5.1.1.4 Borderline-SMOTE

Border instances and those nearby are more likely to be misclassified than those that are far from the border, and they are the most important for classification. Based on this analysis, the border instances contribute little in the classification. Therefore, the Borderline-SMOTE [42] method has been proposed to apply oversampling to border minority instances instead of applying it to all minority instances. To do this, it constructs a set of border minority instances known as DANGER. Then, it applies SMOTE for each instance of the DANGER set.

5.1.1.5 Adaptive synthetic sampling approach (ADASYN)

ADASYN [43] uses a function called density as an automatic criterion to take a decision about the number of synthetic instances that may be generated of each minority instance.

5.1.2 Undersampling methods

It consists of reducing the data size by deleting some majority instances with the objective of equalizing the number of instances of each class [44]. There are several approaches of undersampling that differ in the way of selection of majority instances that will be deleted.

5.1.2.1 Random undersampling (RUS)

RUS [4, 44] removes some majority instances selected randomly. But it can potentially hinder learning [37, 38, 45]; the deleted majority instances can cause the classifier to ignore important concepts related to the majority class.

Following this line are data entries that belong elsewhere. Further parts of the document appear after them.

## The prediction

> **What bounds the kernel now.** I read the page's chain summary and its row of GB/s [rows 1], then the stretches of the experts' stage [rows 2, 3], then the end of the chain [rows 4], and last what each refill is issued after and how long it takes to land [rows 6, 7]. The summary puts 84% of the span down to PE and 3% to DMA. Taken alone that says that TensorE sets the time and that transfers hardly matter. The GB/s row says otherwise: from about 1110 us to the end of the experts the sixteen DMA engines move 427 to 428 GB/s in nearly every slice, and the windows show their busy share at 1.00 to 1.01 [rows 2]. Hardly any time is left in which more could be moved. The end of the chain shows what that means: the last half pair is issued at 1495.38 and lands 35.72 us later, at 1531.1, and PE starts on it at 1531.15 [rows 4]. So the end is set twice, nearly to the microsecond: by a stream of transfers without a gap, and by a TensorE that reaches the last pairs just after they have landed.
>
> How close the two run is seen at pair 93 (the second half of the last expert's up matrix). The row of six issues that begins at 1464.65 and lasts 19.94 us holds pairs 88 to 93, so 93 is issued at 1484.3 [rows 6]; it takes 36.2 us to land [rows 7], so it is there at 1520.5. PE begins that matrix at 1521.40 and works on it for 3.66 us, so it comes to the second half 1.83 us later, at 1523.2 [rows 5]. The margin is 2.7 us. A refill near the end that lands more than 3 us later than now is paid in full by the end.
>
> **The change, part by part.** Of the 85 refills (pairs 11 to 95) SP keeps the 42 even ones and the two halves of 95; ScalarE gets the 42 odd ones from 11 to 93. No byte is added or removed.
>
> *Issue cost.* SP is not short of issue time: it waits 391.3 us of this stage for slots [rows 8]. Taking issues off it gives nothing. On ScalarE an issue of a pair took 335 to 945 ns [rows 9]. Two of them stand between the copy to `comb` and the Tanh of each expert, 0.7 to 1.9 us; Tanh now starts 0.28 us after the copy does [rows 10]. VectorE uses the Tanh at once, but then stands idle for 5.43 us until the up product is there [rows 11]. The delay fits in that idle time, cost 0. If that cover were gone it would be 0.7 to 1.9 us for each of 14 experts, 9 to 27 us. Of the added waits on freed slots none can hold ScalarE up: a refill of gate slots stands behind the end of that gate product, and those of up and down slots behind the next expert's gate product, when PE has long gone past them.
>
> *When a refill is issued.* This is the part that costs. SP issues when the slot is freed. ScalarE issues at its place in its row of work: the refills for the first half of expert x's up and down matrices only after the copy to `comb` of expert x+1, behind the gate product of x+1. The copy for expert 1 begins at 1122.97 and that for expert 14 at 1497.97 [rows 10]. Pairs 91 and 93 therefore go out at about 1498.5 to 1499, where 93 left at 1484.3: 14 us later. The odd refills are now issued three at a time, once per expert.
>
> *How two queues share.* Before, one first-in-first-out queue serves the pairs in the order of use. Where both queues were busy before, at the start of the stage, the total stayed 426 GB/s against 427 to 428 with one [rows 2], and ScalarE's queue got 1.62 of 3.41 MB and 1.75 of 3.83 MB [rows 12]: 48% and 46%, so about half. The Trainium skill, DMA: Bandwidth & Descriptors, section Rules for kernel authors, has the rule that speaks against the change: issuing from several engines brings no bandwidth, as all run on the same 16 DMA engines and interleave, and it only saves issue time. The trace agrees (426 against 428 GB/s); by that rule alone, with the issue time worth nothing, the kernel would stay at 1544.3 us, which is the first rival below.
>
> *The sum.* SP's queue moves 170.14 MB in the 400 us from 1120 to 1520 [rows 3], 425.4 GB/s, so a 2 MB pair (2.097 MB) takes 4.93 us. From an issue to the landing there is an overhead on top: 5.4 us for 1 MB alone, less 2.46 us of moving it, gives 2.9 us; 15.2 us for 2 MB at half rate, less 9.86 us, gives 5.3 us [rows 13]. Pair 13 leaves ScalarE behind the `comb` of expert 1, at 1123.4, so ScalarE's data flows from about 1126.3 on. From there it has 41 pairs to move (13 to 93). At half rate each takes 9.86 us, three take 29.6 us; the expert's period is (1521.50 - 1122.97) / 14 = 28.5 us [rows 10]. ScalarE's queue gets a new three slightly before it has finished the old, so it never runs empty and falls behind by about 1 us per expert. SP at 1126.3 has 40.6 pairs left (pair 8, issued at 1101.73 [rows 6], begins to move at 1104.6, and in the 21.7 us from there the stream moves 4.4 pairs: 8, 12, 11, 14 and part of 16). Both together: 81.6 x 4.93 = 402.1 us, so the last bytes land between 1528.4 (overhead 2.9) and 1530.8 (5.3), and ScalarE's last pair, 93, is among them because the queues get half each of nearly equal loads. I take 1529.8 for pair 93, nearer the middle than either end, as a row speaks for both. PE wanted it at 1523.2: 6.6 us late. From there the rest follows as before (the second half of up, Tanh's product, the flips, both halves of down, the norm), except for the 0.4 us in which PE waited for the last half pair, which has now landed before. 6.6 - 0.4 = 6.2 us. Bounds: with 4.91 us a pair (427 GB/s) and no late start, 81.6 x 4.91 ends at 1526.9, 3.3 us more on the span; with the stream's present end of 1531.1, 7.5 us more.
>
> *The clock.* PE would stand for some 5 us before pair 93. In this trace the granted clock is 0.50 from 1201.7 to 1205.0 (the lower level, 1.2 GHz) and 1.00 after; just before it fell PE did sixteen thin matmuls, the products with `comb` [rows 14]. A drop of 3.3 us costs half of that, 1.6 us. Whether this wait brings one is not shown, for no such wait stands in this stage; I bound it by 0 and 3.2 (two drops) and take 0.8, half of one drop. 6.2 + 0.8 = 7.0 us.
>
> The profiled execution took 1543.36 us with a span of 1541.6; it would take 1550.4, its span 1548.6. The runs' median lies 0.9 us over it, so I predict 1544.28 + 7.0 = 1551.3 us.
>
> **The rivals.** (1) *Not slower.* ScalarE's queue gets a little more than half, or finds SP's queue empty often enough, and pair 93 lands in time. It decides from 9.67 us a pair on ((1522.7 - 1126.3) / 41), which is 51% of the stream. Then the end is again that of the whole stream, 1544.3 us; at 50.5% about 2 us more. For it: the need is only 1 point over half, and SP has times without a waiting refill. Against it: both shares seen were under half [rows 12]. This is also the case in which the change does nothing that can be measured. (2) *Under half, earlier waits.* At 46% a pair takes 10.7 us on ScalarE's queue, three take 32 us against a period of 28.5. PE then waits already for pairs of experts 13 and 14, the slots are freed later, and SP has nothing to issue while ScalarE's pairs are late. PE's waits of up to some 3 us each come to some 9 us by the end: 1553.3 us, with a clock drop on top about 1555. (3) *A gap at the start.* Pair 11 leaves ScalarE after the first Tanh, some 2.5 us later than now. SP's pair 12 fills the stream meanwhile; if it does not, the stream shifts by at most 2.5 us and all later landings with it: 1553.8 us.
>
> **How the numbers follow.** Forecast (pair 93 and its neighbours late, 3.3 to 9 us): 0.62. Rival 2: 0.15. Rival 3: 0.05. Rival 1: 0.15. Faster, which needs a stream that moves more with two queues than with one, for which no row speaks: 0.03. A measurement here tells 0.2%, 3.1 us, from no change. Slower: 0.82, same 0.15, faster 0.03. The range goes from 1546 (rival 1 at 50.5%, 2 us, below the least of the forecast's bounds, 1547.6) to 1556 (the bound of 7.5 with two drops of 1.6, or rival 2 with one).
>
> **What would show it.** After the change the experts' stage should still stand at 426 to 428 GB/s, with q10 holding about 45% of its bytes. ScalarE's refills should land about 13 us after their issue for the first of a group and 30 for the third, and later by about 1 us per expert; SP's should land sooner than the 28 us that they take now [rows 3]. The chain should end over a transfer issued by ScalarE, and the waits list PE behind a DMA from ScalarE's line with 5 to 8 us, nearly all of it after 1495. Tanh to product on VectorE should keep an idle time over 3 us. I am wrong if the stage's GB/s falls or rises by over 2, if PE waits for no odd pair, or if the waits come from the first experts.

5.1.2.2 Informed undersampling

It is proposed to avoid the loss of information caused by RUS [46]. Among the algorithms of this kind of undersampling, we have the following.

5.1.2.2.1 EasyEnsemble

It aims to a better exploitation of majority instances ignored by RUS. At first, it divides the training dataset into minority set P and majority set N of sizes n and p, respectively [46]. Then, it builds T subsets N1, N2…, NT of size p by applying random sampling with replacement on N. After that, it generates T classifiers H1, H2…, HT. The classifier Hi is produced by applying AdaBoost on Ni and P, and it contains the concepts of all majority and minority instances. Finally, it constructs the final classifier H by combining the T generated classifiers.

5.1.2.2.2 BalanceCascade

The training dataset is composed of the sets P of minority instances of size p and N of majority instances of size n [46]. BalanceCascade constructs at each iteration the classifier Hi from all the set P and the subset E chosen randomly from N, with |E| = p. Then, it updates N by deleting all majority instances which are well classified by Hi. This algorithm explores the majority instances in a supervised way because the set of majority instances is updated after generation of each classifier.

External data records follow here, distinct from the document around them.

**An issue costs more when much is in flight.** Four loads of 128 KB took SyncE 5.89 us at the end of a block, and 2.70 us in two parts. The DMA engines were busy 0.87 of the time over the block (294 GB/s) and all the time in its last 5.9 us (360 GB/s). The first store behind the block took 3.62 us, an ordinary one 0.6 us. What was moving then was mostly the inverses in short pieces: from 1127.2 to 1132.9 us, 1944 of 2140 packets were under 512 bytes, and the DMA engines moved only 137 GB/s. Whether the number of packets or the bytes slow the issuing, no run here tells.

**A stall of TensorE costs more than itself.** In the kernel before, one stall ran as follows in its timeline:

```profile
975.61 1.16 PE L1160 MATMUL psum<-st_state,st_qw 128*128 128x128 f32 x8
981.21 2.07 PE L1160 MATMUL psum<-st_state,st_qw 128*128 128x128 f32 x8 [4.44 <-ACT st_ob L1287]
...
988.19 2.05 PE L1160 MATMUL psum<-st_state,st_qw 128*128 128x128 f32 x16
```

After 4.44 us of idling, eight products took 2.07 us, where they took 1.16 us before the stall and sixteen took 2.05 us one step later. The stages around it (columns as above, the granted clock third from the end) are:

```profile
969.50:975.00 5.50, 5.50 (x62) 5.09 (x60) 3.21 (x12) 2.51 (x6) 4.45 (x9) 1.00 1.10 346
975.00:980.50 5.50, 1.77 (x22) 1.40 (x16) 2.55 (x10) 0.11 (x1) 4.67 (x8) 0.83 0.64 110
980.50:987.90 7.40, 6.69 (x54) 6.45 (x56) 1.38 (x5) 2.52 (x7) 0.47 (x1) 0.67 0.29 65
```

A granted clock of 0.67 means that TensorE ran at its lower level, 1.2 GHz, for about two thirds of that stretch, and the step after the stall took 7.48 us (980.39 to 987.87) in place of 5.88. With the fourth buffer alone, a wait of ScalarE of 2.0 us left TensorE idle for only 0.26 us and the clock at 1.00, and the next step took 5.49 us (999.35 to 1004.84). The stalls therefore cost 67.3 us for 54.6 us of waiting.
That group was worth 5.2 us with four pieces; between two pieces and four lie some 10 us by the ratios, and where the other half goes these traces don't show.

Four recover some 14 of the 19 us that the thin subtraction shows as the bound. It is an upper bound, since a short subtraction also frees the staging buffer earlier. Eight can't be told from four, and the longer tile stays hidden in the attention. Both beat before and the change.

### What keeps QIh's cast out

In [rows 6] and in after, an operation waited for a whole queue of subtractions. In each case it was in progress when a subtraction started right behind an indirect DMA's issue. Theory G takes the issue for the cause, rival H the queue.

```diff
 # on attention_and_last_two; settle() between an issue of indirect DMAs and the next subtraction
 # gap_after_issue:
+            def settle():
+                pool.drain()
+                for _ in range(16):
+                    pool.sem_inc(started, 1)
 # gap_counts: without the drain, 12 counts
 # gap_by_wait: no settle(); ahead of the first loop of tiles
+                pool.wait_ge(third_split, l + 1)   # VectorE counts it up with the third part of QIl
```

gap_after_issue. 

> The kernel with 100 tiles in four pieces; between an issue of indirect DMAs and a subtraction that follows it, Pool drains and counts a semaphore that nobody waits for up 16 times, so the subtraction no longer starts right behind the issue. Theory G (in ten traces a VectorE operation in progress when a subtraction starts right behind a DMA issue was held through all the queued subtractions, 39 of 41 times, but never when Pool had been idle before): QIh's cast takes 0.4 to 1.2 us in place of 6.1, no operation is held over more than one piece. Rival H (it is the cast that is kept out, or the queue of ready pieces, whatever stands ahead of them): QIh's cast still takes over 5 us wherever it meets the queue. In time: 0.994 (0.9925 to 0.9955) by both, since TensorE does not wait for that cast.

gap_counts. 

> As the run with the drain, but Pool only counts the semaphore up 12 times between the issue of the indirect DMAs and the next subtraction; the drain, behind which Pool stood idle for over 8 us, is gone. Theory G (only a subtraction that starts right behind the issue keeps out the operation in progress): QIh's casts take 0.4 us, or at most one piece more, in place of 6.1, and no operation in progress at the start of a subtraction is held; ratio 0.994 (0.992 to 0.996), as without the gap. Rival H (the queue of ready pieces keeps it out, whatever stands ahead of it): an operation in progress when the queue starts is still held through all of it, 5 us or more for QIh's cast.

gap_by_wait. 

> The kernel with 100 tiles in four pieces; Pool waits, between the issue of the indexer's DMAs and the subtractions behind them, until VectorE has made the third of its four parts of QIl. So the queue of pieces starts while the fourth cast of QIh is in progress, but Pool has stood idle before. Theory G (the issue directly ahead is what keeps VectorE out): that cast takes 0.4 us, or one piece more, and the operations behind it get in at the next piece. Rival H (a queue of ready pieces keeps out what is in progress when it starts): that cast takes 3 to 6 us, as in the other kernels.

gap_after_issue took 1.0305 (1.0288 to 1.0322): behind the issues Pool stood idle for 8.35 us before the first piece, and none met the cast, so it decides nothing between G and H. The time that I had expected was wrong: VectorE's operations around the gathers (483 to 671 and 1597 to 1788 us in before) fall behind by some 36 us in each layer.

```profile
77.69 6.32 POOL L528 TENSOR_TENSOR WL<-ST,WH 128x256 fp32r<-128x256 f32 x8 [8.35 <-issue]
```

5.1.2.2.3 Informed undersampling with KNN

This technique [44] is based on the distribution characteristics of data by applying KNN algorithm [47]. The following three methods of this technique have been proposed:

NearMiss-1 selects majority instances as follows:

  • For each majority instance xi.

  • For each minority instance xj: Computes the distance dij between xi and xj.

  • Identify the three nearest neighbors xk (1 ≤ k ≤ 3) for xi that represents minority instances.

  • Compute the average distance di defined in Eq. (11):

d i = 1 3 k = 1 3 d ik E11

  • Select majority instances xi whose average distance to the three closest minority class instances is the smallest.

NearMiss-2 method has the same steps as the previous method. But, it selects the majority instances whose average distance to the three farthest minority class instances is the smallest.

NearMiss-3 selects a given number of the closest majority instances for each minority instance to guarantee that every minority instance is surrounded by some majority instances.

5.1.2.3 Undersampling with data cleaning techniques

The data cleaning techniques were applied to eliminate the overlapping between classes. In the following four subsections, we represent some methods.

5.1.2.3.1 Tomek links

Tomek links method [48] may be used as an undersampling method. It deletes the noisy majority instances and those that are close to the border. The obtained training dataset after removing the Tomek links is organized into set of clusters. This method may be used as a data cleaning technique to delete majority and minority instances.

5.1.2.3.2 Condensed nearest neighbor (CNN) rule

CNN [49] is an instance reduction algorithm proposed by Hart. It deletes the redundant majority instances. An instance is considered as redundant if it can be deduced from other instances. CNN uses the initial training dataset E to construct the consistent dataset E’ that contains instances that correctly classify all instances of E using 1-NN algorithm. Its steps are:

  1. Copy the first majority instance x and all the minority instances of the training dataset E into the sub dataset E’.

  2. While there are misclassified instances in E, do:

    1. Classify the instance y (belonging to E) using E’ and 1-NN.

    2. Add y to E’, if it is misclassified.

CNN is sensitive to noise. However, noisy instances are more susceptible to be misclassified [50], and they will misclassify the instances of test dataset [50, 51].

5.1.2.3.3 Neighborhood cleaning rule (NCL)

NCL is an undersampling technique introduced by Laurikkala [52] to balance a dataset by applying data reduction. Its main advantage is that it takes into account the quality of the data with a focus on data cleaning more than reduction. It removes noisy majority instances using the edited nearest neighbor (ENN) algorithm, which is an instance reduction algorithm developed by Wilson [53]. It is used to delete all instances whose class differs at least twice from the class of its three nearest neighbors.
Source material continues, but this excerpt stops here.